Whitmer wanted to put an increased tax on gasoline to help pay for fixing and maintaining roads long term, but Republicans balked at the idea, instead proposing a one-time appropriation of US$400 million for the state’s roadways.

Comprehensive road repavement has yet to happen, but the coronavirus health crisis has since become the main focus of the administration.

Although some Michigan residents protested against Whitmer’s decision to mandate face masks, social distancing and shut down portions of the economy, Biden praised the state’s response to the virus, reportedly characterizing Whitmer as someone who is “capable of anything.”

During the controversy over the coronavirus mandates in Michigan earlier this year, President Donald Trump taunted the governor, tweeting that she was in “way over her head” in the role.

Whitmer said she did not want to argue with the federal government during the pandemic, but criticized the White House for lacking a clear and unified response to the virus.

According to a Washington Post/Ipsos poll released in May, 72% of Michigan residents approved of Whitmer’s response to the virus.

Right pick for VP?

Reports indicate that Biden had Governor Whitmer on his shortlist by early June.
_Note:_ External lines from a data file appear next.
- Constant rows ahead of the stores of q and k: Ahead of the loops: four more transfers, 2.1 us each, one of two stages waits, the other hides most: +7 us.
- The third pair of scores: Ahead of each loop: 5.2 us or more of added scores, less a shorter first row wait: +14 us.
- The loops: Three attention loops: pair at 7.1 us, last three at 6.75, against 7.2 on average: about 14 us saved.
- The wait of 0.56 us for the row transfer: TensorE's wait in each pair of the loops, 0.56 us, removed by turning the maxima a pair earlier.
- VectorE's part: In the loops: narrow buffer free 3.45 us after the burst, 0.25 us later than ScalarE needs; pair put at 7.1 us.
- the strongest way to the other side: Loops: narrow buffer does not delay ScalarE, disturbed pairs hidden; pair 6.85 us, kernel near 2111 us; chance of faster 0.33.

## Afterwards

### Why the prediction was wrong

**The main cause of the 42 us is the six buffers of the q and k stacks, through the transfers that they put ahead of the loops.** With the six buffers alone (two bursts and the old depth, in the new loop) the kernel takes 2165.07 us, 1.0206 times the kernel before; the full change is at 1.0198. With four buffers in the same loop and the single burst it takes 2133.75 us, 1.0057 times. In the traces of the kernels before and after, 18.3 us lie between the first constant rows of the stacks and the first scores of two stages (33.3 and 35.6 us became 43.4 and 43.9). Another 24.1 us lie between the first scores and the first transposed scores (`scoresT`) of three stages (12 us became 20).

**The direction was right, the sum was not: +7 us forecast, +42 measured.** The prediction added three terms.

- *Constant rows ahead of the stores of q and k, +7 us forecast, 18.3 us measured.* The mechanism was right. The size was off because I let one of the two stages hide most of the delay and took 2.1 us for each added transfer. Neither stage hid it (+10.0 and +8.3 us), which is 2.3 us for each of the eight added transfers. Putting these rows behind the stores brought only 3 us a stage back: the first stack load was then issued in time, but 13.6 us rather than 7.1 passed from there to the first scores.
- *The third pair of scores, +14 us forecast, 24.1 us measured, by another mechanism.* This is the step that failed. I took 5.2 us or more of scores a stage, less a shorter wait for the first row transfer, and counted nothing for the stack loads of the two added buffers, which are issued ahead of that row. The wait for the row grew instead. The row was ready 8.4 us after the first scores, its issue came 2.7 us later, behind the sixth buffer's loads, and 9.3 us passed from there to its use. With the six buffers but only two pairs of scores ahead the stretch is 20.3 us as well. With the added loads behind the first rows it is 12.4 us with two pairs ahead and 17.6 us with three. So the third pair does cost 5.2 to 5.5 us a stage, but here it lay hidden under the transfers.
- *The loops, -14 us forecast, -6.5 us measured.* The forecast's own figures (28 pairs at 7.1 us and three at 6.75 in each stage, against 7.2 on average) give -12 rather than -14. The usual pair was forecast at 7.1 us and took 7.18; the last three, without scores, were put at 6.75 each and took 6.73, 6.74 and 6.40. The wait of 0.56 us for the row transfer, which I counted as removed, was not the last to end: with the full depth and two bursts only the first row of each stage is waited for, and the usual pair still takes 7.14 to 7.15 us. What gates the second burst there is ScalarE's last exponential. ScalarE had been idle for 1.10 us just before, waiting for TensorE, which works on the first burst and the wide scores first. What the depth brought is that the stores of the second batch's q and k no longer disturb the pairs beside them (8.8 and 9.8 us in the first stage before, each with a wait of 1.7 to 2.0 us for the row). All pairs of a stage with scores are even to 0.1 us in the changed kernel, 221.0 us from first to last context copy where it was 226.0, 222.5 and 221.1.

According to Doug Sosnik, a Democratic strategist and former senior adviser to President Bill Clinton, Whitmer could bring benefits to Biden during the race given her status as a Washington outsider.

“What the country is looking for solution wise is not in Washington,” Sosnik said.

Others, like Henry Olsen, a conservative opinion columnist for The Washington Post, question Whitmer’s decision making abilities. Olsen criticized Whitmer’s handling of the coronavirus crisis and her government’s inability to secure funding to fix the state’s roads.

“Talented politicians often make mistakes when they rise to new heights relatively quickly,” he wrote, adding that “the risk she won’t [recover from her political setbacks] could be too great for Biden to take.”

In April, when Whitmer was asked about the position by Politico, she suggested that she was staying focused on her job instead of trying to position herself for national office.

“I just know that, you know, you don’t run for that [vice president]. That is a selection of the top of the ticket, and everyone else should be just busy doing their jobs,” she said.

Whitmer claims her role as a mom is her most important job. She has two daughters with her husband and three stepsons from her husband’s previous marriage.